Are there businesses doing it already or is the tech too immature to be used IRL right now?

apinstein · 2024-08-14T10:52:26 1723632746

I started and ran a real estate photography platform from 2004-2018. We started r&d on this in ~2016 when consumer VR first came out. At the time we used photogrammetry and it was “dreadful” to try to capture due to mirrors, glass, etc.

So I have been following GS tech for a while. I’ve not yet seen anything (open source / papers) that quite gets there yet. I do think it will.

In my opinion, there are two useful ways GS can bring to this industry.

The first is ability to use photo capture to re-render as a high production quality video similar to what people do with Luma AI today. While this is a really cool capability, it’s also not really that hard to do anymore with drones and gimbals. So, the experience of creating the same thing via GS has to be better and easier, and it’s not clear when that will likely happen due to how painful the capture side is. You really need good real time capture feedback to make sure you have good coverage. Finding out there’s a hole once you’re off location is a deal breaker.

The second is to create VR capable experiences.

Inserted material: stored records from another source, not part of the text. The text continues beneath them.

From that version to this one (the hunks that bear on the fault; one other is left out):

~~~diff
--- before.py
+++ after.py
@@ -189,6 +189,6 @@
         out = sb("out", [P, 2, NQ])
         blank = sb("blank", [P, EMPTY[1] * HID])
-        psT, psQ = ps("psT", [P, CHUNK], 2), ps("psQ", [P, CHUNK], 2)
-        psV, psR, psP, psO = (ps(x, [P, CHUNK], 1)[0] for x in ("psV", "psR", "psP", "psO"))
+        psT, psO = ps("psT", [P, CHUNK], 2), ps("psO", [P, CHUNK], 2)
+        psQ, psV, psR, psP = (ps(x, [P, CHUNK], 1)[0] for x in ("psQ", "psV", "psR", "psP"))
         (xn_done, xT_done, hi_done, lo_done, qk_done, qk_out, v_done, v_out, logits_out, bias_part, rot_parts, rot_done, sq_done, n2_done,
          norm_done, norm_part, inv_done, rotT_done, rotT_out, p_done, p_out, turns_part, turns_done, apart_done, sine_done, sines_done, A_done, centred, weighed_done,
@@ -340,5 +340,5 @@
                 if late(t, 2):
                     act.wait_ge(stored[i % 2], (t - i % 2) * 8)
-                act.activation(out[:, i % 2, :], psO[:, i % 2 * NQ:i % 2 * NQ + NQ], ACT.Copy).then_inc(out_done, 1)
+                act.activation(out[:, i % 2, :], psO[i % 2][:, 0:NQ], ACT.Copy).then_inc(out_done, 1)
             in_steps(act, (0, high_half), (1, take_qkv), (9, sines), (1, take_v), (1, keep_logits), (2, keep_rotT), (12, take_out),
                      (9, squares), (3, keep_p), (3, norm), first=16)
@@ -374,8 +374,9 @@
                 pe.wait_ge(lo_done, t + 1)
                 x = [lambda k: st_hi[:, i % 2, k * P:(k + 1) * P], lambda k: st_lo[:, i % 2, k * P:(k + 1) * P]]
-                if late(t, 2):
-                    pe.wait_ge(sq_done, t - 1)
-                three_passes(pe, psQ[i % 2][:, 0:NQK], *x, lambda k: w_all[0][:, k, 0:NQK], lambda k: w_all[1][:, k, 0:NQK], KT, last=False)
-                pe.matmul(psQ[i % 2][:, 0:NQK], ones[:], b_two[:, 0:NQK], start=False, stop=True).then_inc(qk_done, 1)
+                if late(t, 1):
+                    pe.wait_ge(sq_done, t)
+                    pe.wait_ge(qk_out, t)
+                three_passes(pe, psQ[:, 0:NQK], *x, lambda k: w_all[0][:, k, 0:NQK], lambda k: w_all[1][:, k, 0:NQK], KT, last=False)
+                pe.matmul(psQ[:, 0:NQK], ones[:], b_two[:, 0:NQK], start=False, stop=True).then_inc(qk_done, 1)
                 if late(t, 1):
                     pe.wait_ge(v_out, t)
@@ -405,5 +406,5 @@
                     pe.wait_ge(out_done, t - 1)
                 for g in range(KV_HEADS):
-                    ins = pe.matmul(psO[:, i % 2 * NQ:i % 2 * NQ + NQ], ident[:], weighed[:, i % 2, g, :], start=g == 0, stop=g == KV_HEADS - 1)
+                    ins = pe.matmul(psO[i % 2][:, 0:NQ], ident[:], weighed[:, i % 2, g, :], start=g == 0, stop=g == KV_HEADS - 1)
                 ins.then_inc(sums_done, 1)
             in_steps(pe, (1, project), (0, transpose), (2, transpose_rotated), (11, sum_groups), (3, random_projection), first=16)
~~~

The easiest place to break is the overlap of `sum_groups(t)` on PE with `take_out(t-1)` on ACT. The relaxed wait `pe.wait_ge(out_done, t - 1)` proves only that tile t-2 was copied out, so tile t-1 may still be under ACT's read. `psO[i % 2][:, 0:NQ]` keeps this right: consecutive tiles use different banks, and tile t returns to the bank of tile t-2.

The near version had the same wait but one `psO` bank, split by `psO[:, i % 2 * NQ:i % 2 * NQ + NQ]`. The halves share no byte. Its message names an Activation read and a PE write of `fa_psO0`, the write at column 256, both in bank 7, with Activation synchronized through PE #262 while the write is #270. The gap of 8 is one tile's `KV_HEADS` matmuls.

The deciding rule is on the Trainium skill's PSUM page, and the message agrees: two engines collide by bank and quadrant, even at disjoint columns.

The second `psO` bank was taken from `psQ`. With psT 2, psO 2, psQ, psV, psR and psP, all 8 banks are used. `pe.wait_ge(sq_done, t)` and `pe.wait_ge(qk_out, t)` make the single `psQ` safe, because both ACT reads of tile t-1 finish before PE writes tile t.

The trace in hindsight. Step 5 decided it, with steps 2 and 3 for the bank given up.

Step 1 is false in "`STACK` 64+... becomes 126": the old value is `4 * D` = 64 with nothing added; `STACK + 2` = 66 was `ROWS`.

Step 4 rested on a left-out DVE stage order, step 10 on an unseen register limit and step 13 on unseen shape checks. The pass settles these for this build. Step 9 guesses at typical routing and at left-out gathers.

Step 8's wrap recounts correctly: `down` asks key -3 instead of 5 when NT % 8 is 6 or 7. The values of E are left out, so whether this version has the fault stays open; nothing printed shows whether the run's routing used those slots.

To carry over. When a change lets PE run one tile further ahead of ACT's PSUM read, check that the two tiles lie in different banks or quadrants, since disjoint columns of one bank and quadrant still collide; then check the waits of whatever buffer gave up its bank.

I think the first real useful thing for consumers will be so you can walk around in a small three or 4 foot area and get a stereo sense of what it’s like to be there. This is an amazing consumer experience. But the practicality of scaling this depends on VR hardware and adoption, and that hasn’t yet become commonplace enough to make consumer use “adjacent possible” for broad deployment.

I could see it being used on super high end to start out.

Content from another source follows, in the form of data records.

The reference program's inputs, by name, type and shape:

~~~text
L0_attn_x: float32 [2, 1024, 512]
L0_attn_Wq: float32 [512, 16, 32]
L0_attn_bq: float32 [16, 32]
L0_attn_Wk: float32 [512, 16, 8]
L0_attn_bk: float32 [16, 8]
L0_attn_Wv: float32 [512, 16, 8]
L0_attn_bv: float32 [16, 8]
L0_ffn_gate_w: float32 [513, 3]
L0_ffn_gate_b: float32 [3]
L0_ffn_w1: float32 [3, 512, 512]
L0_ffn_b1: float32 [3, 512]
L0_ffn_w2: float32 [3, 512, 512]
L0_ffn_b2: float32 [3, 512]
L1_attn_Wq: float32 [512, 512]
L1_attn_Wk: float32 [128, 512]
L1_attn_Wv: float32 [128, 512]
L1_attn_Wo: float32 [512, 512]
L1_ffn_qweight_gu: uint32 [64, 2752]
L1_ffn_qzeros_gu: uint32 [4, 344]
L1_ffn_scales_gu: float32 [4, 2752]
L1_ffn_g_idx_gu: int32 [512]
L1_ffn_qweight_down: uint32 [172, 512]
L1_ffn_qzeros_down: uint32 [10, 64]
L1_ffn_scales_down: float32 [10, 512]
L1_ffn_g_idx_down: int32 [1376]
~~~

halfbreed · 2024-08-14T03:03:36 1723604616

I still wonder this myself, but the most obvious area that comes to mind is real estate virtual tours. Once a splat can render in the browser at high fps, then I see this replacing most all other technologies currently being used.

rebuilder · 2024-08-14T06:59:02 1723618742

The indoor example with the staircase and railing was really surprising - there's only one view of much of what's behind the doorframe and it still seems to reconstruct a pretty good 3d scene there.